There is something similar in a single-celled amoeba. A long time ago, a body of water engulfed tens of millions of years ago allowed it to harvest energy from the sun. The genes that were acquired through horizontal gene transfer have been discovered by Eva Nowack.
The mealybugs must have evolved a complicated transport system due to the fact that the endosymbiont imports more than 400 proteins. It suggests that evolving these transport systems anew isn't as hard as previously thought.
The examples show how genes can be transferred from one source to another and suggest that horizontal gene transfers could have been common early on in the evolution of the Eukaryotes. It doesn't show what happened in the formation of the mitochondria, but it shows that it's possible
others agree There is a lot of evidence for horizontal gene transfer in eukaryotes, so there is no reason to think that it couldn't have happened during that time. Roger says it almost definitely did happen.
The implication is that the ancient host could have gradually acquired traits one at a time, like a shopper picking up items in a bag. The host could have been helped by some of the newly acquired genes.

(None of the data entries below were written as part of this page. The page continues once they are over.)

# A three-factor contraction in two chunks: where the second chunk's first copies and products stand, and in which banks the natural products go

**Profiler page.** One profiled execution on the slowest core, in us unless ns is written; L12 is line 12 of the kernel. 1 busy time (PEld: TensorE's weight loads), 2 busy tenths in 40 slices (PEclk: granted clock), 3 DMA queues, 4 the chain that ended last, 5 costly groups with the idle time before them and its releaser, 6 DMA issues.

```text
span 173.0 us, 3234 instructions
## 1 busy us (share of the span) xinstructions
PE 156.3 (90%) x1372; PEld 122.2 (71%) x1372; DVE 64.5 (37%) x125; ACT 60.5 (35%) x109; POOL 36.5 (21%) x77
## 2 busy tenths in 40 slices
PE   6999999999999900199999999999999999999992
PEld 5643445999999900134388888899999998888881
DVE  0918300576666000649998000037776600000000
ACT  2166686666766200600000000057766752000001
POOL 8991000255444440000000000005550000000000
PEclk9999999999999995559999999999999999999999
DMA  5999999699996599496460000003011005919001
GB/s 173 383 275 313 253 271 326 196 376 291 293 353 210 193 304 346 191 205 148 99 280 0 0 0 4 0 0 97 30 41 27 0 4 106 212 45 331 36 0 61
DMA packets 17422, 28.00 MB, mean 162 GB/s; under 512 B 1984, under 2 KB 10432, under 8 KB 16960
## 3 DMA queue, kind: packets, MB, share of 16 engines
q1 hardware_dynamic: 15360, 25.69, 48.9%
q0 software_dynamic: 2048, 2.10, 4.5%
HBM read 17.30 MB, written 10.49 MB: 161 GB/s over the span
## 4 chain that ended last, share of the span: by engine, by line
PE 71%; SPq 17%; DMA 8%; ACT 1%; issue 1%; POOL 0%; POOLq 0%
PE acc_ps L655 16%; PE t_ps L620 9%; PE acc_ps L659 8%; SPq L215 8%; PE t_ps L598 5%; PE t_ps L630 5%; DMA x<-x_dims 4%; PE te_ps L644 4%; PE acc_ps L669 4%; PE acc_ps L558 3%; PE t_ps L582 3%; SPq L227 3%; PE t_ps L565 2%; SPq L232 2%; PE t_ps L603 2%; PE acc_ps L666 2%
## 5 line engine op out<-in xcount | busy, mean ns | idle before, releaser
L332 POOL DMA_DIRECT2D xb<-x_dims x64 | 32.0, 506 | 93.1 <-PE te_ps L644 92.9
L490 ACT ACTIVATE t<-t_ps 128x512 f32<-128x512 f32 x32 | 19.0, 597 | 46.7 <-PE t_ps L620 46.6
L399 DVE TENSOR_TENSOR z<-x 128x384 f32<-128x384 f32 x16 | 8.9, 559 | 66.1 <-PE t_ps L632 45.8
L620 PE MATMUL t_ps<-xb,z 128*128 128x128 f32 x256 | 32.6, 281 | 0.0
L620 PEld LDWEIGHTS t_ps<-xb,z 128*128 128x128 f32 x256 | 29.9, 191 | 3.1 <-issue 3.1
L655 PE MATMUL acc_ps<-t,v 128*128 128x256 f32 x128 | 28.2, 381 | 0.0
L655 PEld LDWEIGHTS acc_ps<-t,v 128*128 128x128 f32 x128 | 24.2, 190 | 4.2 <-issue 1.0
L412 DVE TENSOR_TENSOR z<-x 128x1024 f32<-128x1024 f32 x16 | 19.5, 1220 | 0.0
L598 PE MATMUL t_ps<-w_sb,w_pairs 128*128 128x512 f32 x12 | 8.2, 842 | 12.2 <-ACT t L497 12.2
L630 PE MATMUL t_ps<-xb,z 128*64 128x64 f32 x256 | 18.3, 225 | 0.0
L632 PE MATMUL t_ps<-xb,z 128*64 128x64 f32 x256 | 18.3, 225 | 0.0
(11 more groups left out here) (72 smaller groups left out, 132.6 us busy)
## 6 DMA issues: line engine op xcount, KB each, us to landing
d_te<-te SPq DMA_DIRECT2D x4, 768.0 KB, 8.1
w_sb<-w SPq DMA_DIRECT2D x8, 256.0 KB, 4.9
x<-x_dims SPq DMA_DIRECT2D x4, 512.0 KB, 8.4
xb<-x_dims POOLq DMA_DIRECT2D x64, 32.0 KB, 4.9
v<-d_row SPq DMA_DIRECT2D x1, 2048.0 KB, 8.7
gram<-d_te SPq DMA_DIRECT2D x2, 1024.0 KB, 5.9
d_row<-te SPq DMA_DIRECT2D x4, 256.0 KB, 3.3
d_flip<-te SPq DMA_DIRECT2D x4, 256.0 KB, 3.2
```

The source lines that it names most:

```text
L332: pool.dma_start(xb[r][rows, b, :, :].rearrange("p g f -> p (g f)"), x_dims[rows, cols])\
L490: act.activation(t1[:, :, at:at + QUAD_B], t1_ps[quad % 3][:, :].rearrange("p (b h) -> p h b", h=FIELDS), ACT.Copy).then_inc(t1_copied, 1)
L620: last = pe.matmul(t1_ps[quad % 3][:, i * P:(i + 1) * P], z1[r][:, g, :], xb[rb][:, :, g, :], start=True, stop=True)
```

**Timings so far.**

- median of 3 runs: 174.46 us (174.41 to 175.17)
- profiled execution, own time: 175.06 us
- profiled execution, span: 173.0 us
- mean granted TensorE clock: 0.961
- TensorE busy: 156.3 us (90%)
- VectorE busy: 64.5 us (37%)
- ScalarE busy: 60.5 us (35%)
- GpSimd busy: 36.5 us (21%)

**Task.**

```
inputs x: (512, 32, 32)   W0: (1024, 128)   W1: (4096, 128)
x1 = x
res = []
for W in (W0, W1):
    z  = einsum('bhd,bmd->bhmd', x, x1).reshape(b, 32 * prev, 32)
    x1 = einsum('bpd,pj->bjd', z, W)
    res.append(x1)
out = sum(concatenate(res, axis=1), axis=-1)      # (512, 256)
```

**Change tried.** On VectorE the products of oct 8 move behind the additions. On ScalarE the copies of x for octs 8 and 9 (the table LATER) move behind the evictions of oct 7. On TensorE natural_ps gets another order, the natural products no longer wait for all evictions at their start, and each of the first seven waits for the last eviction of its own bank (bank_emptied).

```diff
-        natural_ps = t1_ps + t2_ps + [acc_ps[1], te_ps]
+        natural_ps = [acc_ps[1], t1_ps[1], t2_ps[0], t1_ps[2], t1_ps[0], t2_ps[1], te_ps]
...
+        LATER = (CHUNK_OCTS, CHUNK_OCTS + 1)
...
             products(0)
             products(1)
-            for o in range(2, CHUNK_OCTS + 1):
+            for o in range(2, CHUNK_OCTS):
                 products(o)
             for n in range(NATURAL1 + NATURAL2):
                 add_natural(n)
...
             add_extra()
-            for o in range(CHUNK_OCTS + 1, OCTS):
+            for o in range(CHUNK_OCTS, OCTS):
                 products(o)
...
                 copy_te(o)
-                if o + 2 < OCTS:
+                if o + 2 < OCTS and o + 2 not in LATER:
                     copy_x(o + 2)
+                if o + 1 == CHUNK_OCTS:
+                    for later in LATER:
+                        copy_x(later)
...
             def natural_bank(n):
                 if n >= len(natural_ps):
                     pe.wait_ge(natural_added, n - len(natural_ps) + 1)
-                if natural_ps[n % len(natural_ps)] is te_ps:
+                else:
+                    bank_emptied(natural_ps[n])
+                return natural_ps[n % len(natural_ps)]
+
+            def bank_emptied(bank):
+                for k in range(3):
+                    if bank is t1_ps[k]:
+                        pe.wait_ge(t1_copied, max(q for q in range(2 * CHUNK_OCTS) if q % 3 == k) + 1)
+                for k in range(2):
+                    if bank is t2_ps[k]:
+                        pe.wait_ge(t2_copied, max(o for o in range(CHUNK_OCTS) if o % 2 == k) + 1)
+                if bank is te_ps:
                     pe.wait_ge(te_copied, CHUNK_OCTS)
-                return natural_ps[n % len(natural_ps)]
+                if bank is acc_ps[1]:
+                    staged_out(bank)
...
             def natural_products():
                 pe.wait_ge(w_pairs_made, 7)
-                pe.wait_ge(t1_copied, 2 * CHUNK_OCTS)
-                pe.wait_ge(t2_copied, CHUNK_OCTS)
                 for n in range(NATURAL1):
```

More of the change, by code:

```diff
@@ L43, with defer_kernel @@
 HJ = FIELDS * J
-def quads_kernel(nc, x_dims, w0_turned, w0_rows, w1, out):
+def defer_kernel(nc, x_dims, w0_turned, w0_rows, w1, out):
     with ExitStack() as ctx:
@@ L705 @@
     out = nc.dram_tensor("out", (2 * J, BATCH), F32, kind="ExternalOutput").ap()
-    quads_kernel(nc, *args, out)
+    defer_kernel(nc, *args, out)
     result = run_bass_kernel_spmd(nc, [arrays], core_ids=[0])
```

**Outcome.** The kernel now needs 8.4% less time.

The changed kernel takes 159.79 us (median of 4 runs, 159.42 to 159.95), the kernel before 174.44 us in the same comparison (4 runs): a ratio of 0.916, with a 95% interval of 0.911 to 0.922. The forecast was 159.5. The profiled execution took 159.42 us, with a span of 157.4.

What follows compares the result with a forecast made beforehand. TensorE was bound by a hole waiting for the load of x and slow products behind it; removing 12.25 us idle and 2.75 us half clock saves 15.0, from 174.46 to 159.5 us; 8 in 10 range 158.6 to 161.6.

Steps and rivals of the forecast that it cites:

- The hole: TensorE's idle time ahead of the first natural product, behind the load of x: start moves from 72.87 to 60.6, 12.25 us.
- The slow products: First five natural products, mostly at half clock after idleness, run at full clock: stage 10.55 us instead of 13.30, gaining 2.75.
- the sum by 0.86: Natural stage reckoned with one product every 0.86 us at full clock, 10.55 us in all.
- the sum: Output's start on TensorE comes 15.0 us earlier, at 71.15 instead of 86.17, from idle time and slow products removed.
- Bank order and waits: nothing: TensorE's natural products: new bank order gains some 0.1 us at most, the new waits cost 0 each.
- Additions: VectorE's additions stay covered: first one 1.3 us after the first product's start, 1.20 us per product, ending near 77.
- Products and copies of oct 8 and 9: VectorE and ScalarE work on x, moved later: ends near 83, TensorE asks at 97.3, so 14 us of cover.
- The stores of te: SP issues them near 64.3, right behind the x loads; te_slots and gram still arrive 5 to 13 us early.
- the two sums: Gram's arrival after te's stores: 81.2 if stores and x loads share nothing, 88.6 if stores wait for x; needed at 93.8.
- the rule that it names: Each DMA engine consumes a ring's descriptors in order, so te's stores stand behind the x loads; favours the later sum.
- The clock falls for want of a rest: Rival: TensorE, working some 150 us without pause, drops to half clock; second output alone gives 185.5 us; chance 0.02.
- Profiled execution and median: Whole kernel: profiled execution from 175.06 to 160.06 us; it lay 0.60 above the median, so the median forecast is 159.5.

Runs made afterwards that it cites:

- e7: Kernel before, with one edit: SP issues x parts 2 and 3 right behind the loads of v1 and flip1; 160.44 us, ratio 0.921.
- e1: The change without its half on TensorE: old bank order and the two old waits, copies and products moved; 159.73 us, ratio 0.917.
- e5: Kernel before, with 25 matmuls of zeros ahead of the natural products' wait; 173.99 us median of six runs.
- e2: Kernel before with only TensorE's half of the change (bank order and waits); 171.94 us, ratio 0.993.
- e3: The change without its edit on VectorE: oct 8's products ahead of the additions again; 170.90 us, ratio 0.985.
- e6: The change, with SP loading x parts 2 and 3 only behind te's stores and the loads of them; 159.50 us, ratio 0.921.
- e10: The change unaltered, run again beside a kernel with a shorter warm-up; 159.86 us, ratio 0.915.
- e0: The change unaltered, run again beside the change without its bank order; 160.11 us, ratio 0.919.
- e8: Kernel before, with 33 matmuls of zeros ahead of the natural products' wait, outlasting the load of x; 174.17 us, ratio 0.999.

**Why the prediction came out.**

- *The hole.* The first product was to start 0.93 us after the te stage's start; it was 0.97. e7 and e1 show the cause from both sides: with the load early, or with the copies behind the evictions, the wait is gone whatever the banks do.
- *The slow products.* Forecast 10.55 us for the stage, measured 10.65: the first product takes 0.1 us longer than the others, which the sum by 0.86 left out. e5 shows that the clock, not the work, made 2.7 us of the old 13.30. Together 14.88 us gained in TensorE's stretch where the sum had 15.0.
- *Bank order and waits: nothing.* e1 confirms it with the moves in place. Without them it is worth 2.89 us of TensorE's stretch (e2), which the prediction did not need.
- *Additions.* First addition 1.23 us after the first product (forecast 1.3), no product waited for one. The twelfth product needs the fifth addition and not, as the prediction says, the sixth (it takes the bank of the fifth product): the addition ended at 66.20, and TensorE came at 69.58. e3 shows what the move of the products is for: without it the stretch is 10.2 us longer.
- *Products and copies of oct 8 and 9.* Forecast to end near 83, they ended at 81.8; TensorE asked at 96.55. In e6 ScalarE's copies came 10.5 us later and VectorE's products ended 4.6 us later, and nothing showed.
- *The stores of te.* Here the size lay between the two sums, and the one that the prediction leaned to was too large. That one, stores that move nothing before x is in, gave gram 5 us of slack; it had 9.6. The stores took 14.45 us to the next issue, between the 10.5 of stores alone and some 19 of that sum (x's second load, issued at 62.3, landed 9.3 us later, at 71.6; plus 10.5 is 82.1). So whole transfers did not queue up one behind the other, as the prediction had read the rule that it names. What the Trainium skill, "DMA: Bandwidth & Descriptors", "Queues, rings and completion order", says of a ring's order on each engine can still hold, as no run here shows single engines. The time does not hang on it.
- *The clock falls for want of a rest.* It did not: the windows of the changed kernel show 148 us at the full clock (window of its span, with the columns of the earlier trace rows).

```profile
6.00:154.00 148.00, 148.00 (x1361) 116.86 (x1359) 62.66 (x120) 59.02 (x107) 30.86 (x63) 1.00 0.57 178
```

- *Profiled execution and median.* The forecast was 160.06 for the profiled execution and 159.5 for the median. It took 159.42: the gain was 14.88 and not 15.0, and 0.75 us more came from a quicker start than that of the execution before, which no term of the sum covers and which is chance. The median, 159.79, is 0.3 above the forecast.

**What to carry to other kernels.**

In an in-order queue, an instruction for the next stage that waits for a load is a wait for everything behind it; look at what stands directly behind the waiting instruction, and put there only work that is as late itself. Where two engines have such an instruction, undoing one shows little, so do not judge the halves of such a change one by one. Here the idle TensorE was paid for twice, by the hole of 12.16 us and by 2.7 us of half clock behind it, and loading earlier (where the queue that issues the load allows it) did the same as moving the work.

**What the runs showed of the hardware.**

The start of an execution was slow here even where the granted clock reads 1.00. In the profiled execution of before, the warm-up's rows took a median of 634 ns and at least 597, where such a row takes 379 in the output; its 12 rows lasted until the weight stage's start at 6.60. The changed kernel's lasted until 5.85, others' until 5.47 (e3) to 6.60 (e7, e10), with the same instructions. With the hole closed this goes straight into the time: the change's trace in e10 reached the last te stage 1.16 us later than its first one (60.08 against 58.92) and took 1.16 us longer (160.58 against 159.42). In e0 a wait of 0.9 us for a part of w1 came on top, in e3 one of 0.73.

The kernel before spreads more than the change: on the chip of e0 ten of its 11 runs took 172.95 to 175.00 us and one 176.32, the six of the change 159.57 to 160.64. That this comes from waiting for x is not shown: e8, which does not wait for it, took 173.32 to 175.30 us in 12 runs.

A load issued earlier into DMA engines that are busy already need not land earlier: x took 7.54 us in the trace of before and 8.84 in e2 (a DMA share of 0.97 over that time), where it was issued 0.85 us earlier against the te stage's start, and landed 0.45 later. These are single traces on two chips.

If so, by the time the ancient host engulfed the precursor of mitochondria, it would have already possessed many eukaryotic features, including some organelles, the internal compartments surrounded by membranes and a late addition to the family.
There are some reasons for doubt despite all the evidence. The first is that the more recent endosymbioses don't tell us a lot about what happened in the past. Bill Martin is an evolutionary biologist who studies the origins of eukaryotes at the University of Dusseldorf. Eukaryotes have all the equipment needed to destroy another cell. It is not clear if the ancestral Proto-eukaryote had that ability. The argument against a gradual evolution of the cell was made to him.
Evidence shows that key features were acquired all at once. The nucleus, ribosomes, Golgi apparatus, lysosome and centriole are all part of the same set of cells. Everyone agrees that the chloroplast is an extra in plants and a few other Eukaryotes. According to a cell biologist at the Howard Hughes Medical Institute, the other cellular components all started at the same time.
There are some biochemical evidence that supports that. Different branches of the tree of life use different types of molecule to build their membranes. It is unlikely that the archaeal in structure of the erythrocytes came from the original host cell. This suggests that the archaeal host was a simple cell that only evolved its other parts after the arrival of the Mitochondrial Ancestor.
What about the foreign genes found in the family tree? Martin says there is another possibility. The foreign genes could have come in a single package. Thanks to the ease with whichbacteria swap genes to and fro, those genes could have ended up in many different groups. It would be a mistake to think that multiple partners contributed genes.
If the gradualist idea is correct, there should be fundamentally different collections of genes, but he has shown they don't. There is no evidence that there was a lot of acquisitions. A single acquisition of mitochondria is all that's needed.
The debate isn't likely to be resolved soon. Roger says it is difficult to find data that will make us distinguish between the alternatives. The gradualist hypothesis could be strengthened if further studies of obscure, primitive eukaryotes revealed some that only have a subset of the erythropoietin. The "mitochondria early" hypothesis would be more plausible if evidence was found for a way that a simple archaeal cell could acquire an asymbiont.
The harder a question is to answer, the more people are drawn to it. It is fun because of that.